Contenzioso pesantissimo. Ma la volontà può superare qualsiasi ostacolo. E ora Anka­ra e Erevan si preparano a defi­nire i dettagli su quattro impe­gni: normalizzazione delle rela­zioni, con apertura delle sedi diplomatiche; creazione di commissioni che dovranno analizzare ogni controversia; ri­discussione dell’accordo di Kars (1921) sui confini tra Tur­chia e Armenia; apertura delle frontiere e avvio di scambi commerciali.

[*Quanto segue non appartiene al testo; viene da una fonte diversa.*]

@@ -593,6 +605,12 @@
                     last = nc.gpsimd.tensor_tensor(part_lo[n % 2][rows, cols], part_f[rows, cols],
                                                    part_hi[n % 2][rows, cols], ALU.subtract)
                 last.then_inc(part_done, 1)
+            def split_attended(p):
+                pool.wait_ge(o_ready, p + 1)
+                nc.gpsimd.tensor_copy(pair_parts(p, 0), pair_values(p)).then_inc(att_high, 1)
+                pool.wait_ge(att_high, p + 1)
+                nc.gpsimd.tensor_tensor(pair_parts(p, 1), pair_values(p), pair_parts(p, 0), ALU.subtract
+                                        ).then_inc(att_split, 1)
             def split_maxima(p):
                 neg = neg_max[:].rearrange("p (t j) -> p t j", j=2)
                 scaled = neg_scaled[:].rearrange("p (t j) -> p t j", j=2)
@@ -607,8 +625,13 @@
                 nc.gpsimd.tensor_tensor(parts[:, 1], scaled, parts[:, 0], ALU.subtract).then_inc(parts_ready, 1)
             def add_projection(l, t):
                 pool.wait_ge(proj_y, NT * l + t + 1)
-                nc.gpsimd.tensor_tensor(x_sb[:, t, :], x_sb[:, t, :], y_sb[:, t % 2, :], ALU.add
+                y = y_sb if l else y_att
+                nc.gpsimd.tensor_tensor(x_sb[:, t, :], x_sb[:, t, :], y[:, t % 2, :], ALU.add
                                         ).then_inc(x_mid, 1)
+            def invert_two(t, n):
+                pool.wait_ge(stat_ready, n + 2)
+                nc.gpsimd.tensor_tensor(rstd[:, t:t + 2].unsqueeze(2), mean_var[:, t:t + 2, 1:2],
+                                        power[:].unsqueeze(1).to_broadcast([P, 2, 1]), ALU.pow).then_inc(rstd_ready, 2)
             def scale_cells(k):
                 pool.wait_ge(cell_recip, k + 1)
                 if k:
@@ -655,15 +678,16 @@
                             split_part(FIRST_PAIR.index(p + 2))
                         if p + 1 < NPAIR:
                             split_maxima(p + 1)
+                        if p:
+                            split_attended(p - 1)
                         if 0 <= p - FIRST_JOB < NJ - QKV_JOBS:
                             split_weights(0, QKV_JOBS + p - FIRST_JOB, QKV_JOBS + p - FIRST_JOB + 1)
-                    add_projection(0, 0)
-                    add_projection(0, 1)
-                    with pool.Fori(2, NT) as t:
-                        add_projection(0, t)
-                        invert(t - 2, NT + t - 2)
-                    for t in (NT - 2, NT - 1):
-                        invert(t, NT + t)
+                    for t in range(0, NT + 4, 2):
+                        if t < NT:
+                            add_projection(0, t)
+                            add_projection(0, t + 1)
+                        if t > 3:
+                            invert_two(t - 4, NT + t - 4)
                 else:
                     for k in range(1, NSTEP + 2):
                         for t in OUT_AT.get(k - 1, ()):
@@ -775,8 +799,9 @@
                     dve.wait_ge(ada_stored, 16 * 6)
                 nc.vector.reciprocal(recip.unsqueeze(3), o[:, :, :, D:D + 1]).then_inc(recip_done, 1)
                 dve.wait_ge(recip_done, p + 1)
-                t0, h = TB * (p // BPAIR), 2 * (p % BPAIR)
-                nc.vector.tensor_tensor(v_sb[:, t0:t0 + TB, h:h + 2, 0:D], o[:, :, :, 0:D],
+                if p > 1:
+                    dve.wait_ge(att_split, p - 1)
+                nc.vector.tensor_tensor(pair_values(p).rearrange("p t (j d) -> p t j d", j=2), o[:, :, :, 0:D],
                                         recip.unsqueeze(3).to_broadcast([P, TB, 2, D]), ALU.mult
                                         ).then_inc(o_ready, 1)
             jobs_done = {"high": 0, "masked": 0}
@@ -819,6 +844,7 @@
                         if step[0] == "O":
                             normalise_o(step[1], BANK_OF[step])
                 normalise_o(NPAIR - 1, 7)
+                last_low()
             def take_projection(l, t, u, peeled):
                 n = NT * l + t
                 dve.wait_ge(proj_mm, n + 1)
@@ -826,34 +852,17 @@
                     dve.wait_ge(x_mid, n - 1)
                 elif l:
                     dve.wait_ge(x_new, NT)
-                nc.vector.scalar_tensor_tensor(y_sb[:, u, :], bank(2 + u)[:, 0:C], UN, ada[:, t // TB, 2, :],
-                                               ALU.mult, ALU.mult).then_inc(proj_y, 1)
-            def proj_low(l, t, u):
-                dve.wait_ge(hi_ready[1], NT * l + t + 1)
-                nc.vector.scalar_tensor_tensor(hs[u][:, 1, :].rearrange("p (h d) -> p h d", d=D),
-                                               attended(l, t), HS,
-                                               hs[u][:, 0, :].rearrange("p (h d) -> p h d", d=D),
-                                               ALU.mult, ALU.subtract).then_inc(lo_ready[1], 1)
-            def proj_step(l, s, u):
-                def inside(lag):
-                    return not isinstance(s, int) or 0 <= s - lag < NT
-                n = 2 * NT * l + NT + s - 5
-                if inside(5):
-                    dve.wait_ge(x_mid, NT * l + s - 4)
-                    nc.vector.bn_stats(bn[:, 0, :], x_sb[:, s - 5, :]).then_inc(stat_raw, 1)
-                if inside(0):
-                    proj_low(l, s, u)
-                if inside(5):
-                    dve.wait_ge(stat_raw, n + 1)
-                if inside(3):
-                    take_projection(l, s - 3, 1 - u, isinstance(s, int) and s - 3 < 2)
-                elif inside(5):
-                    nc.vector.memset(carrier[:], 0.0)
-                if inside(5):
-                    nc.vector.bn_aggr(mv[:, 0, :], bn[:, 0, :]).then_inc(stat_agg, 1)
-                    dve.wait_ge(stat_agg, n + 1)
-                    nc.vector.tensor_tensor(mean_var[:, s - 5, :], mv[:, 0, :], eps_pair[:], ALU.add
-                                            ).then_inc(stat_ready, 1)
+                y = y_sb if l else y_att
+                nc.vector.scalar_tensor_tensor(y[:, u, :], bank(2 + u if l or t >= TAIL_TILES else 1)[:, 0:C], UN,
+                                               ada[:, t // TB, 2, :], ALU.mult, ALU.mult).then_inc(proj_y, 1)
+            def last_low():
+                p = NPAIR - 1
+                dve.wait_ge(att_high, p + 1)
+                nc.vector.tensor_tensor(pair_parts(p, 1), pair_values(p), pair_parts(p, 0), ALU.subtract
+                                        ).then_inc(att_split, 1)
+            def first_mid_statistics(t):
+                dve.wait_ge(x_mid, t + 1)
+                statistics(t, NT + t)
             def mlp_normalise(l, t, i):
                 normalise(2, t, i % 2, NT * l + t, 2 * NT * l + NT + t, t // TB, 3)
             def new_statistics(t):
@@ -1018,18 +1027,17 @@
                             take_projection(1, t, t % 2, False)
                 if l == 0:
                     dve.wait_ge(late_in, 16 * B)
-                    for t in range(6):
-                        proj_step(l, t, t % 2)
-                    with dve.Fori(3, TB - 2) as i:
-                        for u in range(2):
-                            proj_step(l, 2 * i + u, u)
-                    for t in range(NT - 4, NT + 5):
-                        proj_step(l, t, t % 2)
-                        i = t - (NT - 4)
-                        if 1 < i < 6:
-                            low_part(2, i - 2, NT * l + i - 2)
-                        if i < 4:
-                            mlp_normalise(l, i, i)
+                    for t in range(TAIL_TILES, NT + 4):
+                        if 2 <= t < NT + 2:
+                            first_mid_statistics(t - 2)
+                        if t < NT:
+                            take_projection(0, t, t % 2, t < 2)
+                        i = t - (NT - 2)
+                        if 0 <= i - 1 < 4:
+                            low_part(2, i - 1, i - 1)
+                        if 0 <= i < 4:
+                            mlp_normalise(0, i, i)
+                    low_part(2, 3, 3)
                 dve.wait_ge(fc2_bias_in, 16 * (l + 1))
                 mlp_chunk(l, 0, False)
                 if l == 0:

Inutile ricordare che una spinta decisiva è stata data in aprile dal presidente degli Sta­ti Uniti Obama, che ha incon­trato i due ministri degli Este­ri. Ma non si può sottacere co­me
il progetto di accordo con­tenga importanti capitoli eco­nomici e strategici. Neutralizza­re l’ostilità dell’Armenia favori­sce i disegni della Turchia, sempre più intenzionata a di­ventare l’irrinunciabile canale di transito di tutte le risorse energetiche dell’area verso l’Europa. Certo, l’Azerbaijan, ricco di gas e petrolio, può ave­re qualche ragione di risenti­mento con Ankara (il Nagor­no- Karabakh è una ferita aper­ta), di cui però non può fare a meno. Ancora una volta, quin­di, quanto è accaduto confer­ma la linea vincente del pre­mier turco Erdogan. Se norma­lizzazione vi sarà davvero, è an­che e soprattutto merito suo.